ROS are reactive species because they lack an electron. This electron deficiency then forces the reactive species to aggressively seek a new one from any source, including cell membranes and DNA. Usually, the ROS are neutralized by antioxidants our bodies form (endogenous antioxidants, e.g., glutathione) and by antioxidants provided from food (dietary antioxidants, e.g., phenolics).
Reactive Oxygen Species-the good side, the bad side
The beneficial roles of ROS include antibacterial and antiviral actions, cell-to-cell signaling (such as by nitric oxide and hydrogen peroxide), stimulation of enzyme functions, and regulation of cells controlling release of hormones. That's the good. However, when your body produces more ROS than needed to perform these useful functions, and when you body doesn't have enough antioxidant reserves, this creates a positive-ROS state, or oxidative stress.
How to possibly prevent an oxidative attack
Even during healthy and normal metabolism - but worsened by exposure to added environmental pathogens such as ultraviolet radiation, smoke or other pollutants - the ROS (which are formed continuously) are attacking each cell in our bodies thousands of times per minute or more than a million times per day!
When counterbalancing antioxidant mechanisms are insufficient, DNA lesions occur, including loss or oxidation of base material and breaks of DNA strands. The good news is that not all DNA lesions become pathogenic, as our cells (hard-workers, indeed) also contain mending functions for correcting the DNA injury, called base excision repair (BER).
While it works to repair most of the time, BER may not fully correct all injuries to DNA, leading to mutated DNA, as found in carcinogenesis, aging or age-related diseases.
Give your body a "metabolic tune-up"
For 20 years, Dr. Bruce N. Ames of the University of California-Berkeley has analyzed ROS-initiated DNA lesions, aging onset and disease progression, and has advocated nutritional remedies as protection, including dietary supplementation with lipoic acid, acetylcarnitine, folic acid, biotin, vitamins C, E, B6 (pyridoxine) and -12 (cyanocobalamin), iron and zinc. Together, these nutrients provide what Dr.

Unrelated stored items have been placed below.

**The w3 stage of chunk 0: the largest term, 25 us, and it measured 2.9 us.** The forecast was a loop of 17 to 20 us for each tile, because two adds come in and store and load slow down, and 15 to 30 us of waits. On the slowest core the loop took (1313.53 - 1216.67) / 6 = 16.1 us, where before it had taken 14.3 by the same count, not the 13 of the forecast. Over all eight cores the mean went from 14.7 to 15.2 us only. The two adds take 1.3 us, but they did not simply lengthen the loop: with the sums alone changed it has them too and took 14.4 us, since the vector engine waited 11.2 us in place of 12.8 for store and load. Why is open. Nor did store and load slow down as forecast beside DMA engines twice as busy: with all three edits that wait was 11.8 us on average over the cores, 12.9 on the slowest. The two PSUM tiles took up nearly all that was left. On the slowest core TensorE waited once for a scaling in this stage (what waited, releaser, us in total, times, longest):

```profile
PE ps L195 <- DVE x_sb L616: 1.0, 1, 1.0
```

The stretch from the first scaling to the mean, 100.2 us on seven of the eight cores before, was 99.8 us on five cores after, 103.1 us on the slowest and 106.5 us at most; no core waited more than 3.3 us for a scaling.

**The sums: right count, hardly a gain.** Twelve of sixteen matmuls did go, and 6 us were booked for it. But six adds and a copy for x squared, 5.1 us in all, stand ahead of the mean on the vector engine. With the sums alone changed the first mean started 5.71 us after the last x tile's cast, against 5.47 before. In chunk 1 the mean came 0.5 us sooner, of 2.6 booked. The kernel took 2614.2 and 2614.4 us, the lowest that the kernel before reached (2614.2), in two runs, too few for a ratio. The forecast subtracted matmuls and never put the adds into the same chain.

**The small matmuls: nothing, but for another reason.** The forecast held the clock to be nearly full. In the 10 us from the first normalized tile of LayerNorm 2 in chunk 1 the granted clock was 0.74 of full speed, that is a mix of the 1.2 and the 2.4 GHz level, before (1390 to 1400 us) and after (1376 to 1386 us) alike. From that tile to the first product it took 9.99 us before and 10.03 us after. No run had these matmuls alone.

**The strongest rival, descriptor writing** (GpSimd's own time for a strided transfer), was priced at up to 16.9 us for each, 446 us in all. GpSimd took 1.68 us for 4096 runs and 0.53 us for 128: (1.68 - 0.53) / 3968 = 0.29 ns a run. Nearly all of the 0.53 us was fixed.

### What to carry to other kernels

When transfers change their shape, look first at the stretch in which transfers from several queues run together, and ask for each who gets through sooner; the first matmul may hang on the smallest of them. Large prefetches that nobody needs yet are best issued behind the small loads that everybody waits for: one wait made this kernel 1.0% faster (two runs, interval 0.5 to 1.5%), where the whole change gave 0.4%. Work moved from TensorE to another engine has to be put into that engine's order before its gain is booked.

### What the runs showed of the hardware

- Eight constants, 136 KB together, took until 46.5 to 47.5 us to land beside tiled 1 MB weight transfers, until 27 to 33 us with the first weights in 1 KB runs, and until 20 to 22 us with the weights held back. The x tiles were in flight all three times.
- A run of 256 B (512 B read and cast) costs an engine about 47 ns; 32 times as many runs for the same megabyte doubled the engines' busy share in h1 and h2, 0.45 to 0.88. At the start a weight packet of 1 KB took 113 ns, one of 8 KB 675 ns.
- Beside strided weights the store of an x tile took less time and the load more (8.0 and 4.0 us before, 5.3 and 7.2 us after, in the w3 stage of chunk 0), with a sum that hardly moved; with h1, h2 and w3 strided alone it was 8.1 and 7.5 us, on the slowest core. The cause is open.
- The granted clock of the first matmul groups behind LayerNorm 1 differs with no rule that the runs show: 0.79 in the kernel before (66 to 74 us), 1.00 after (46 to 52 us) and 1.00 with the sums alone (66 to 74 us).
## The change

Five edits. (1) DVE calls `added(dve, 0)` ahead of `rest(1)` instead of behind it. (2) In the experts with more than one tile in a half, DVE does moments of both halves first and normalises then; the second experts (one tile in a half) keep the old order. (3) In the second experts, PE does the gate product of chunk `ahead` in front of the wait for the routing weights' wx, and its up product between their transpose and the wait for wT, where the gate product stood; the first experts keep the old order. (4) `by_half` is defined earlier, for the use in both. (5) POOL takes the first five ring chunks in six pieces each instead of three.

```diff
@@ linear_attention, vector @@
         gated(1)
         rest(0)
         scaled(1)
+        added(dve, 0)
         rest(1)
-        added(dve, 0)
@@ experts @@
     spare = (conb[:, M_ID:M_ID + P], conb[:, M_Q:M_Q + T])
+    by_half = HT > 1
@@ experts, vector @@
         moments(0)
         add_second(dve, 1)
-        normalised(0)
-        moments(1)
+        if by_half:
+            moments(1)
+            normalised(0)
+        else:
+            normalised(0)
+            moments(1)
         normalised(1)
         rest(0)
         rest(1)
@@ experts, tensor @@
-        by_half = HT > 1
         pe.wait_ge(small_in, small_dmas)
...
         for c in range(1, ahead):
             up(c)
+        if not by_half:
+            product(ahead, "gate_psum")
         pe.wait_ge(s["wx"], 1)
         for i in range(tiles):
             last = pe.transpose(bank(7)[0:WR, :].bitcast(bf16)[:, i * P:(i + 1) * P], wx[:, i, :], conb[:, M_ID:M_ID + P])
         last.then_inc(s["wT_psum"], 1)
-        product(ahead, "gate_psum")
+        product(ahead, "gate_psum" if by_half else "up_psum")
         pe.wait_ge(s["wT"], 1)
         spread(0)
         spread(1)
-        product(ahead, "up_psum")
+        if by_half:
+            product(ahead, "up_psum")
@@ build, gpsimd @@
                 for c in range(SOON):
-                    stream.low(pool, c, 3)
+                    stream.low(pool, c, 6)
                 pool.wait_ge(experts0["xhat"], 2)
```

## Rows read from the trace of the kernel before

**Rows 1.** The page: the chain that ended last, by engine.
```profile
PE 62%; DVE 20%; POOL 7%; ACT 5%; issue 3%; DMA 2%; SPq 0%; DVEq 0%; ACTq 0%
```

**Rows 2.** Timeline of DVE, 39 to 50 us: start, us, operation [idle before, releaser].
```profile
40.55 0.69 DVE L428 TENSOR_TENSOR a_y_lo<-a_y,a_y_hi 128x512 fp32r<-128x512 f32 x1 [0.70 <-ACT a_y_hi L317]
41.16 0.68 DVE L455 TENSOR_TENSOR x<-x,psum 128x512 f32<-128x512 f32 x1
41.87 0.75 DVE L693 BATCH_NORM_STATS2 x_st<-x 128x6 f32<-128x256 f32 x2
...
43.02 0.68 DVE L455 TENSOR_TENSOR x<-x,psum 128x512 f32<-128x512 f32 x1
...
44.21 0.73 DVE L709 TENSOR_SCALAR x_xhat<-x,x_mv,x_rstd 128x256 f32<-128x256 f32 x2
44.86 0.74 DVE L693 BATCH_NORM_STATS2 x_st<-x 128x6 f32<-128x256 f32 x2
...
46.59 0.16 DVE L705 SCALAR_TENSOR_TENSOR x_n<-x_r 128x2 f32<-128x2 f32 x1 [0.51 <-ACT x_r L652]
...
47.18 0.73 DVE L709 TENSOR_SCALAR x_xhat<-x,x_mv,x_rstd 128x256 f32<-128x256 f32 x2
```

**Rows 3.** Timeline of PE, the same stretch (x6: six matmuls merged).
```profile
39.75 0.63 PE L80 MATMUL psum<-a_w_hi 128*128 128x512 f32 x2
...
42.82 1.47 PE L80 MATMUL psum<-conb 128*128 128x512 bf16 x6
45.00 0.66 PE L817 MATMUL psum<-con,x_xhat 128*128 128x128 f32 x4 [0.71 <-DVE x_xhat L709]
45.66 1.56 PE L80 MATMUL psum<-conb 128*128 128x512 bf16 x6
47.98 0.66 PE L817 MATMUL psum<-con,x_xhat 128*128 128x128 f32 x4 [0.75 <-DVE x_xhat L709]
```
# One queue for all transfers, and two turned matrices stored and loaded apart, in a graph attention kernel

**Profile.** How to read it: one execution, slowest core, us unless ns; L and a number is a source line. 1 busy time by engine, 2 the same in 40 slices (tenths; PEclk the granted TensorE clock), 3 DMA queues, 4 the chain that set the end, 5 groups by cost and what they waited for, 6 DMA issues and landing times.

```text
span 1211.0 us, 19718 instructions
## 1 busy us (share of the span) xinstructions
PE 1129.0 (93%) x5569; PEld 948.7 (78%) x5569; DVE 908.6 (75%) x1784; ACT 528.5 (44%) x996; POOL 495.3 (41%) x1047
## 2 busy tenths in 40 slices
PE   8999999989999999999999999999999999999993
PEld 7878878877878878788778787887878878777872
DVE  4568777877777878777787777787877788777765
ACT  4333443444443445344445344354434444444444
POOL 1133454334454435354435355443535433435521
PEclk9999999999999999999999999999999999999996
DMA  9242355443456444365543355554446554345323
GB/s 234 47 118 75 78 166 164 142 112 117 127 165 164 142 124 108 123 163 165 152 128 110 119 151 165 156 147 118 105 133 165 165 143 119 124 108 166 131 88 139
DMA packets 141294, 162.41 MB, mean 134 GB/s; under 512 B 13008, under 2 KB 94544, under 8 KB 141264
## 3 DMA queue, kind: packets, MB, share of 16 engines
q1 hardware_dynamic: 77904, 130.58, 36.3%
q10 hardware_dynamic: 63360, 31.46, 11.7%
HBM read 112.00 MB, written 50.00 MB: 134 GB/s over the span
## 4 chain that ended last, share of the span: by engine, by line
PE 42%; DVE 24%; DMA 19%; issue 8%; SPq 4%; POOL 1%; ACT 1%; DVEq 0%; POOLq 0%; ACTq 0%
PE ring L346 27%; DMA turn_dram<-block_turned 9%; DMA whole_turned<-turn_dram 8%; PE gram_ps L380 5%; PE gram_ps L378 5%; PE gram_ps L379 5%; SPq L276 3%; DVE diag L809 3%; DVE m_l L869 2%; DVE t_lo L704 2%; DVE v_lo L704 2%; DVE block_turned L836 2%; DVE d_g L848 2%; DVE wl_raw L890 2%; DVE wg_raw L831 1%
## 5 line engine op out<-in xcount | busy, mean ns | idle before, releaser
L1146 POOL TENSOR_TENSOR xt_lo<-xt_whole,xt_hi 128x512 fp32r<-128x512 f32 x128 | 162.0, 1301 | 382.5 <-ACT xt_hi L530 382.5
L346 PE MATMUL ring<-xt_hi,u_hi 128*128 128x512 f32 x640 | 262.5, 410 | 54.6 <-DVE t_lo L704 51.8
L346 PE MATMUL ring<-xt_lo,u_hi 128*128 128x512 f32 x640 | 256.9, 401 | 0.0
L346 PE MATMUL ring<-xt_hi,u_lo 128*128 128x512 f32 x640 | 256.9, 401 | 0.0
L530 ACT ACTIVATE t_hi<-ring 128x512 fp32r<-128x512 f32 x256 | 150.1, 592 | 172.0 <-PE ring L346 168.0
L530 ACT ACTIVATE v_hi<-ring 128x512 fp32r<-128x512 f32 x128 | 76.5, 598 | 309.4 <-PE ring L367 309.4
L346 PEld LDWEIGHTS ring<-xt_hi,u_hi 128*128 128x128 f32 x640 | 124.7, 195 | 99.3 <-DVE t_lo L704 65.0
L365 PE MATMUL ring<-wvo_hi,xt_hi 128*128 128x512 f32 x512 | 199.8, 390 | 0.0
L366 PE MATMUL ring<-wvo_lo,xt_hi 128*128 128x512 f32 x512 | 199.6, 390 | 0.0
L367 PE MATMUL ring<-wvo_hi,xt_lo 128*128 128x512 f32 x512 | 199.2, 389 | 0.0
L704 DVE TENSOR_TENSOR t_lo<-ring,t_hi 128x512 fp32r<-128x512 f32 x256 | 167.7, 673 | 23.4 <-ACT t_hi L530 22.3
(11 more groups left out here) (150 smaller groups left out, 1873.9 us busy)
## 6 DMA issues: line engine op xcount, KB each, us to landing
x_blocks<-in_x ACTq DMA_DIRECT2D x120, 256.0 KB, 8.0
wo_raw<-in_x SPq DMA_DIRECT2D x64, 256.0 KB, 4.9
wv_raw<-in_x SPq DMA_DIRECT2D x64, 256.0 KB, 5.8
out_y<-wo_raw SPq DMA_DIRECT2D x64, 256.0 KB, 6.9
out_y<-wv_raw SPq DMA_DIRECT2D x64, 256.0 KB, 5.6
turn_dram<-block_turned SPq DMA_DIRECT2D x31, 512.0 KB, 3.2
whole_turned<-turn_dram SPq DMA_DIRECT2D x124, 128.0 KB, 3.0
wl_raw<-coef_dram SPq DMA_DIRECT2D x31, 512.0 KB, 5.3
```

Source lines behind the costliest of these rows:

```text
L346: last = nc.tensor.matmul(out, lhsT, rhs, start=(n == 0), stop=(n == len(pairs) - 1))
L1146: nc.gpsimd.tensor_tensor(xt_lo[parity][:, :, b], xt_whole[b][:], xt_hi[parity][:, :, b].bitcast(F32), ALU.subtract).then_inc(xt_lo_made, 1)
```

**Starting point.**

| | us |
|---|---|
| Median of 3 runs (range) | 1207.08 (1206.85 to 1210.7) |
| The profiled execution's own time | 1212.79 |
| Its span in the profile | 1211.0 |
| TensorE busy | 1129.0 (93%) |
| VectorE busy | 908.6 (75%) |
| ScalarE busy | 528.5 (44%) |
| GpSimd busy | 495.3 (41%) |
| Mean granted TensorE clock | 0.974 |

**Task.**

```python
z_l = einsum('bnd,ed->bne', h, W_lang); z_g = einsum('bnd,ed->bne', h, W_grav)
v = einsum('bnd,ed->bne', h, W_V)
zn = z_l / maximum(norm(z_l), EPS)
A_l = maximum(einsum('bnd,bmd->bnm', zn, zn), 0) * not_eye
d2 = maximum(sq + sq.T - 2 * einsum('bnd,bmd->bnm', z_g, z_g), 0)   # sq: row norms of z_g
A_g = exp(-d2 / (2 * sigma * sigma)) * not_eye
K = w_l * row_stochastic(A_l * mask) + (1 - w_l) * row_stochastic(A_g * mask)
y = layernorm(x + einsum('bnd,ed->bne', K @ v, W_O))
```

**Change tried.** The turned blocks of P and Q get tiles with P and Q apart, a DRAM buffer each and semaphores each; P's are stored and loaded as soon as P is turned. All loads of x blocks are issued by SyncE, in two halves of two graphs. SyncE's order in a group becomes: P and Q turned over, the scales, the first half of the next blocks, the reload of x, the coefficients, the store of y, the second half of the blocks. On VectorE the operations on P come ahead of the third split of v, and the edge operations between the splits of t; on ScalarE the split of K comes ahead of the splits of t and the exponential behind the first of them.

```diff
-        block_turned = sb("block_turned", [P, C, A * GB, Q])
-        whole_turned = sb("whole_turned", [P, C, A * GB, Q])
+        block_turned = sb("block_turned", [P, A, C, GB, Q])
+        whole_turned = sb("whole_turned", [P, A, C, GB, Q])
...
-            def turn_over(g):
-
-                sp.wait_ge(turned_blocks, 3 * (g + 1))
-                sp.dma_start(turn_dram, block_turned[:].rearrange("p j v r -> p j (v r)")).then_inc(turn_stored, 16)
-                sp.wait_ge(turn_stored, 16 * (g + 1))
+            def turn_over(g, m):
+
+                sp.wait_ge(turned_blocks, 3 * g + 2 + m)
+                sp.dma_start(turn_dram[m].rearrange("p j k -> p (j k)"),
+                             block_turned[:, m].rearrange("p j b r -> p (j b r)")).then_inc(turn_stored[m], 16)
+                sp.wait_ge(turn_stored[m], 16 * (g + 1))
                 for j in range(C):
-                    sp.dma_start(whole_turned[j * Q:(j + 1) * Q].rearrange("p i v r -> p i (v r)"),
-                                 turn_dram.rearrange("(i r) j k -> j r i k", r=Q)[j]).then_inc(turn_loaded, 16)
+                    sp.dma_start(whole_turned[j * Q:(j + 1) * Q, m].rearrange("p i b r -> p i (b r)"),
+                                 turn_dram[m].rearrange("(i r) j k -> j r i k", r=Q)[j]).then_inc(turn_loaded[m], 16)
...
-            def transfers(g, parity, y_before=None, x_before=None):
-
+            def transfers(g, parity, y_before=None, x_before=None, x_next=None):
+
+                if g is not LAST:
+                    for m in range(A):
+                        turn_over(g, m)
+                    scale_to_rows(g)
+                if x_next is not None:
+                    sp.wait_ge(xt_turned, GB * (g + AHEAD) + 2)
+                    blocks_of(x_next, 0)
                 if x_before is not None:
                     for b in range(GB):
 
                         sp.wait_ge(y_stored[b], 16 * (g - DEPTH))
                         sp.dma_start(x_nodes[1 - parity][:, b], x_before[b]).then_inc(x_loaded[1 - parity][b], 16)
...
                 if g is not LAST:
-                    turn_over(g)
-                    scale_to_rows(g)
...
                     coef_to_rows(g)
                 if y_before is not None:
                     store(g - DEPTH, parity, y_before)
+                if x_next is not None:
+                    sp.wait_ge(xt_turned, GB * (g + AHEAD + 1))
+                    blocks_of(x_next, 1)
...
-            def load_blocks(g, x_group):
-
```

Ames has coined a "metabolic tune-up."
An excerpt from a 2002 publication in the Annals of the NY Academy of Science (partly edited)

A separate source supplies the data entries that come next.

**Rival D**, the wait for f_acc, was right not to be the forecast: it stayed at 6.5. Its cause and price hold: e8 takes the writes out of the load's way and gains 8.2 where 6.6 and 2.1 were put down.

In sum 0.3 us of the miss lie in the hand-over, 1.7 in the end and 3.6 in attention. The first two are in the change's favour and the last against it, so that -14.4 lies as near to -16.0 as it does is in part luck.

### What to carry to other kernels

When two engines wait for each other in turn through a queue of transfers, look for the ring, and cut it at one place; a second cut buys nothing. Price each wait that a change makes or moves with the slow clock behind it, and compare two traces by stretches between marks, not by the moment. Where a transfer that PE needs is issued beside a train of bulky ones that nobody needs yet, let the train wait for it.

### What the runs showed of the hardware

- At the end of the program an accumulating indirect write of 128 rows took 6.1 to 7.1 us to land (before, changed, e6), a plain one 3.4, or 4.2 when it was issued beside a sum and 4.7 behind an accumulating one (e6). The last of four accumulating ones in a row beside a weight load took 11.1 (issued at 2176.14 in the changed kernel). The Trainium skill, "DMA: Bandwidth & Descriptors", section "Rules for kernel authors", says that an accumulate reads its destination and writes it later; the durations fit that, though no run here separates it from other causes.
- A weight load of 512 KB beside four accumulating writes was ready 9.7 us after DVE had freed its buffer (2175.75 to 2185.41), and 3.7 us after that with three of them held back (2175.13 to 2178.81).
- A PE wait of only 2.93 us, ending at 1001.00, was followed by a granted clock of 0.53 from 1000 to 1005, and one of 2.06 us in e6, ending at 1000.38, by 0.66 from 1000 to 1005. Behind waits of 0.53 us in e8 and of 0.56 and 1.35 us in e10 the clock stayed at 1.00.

In feeding studies in old rats, these mitochondrial metabolites and antioxidants furnish several benefits that include 1) arresting the age-associated decline of ambulatory activity and memory, 2) partially restoring mitochondrial structure and function, 3) inhibiting age-associated increase of oxidative damage to lipids, proteins, and nucleic acids, 4) elevating levels of antioxidants, and 5) restoring activity and substrate binding affinity of a key mitochondrial enzyme, carnitine acetyltransferase. These mitochondrial metabolites and antioxidants 1) protect neuronal cells from neurotoxin- and oxidant-induced toxicity and oxidative damage; 2) delay the normal aging of human fibroblast cells, and 3) inhibit oxidant-induced acceleration of aging. These results suggest a plausible mechanism: with age, increased oxidative damage to proteins and lipid membranes, particularly in mitochondria, causes a) a deformation of enzyme structure, with b) a consequent decrease of enzyme activity as well as c) substrate binding affinity for their substrates. An increased level of substrate restores the velocity of the reaction and restores mitochondrial function, thus delaying mitochondrial decay and aging.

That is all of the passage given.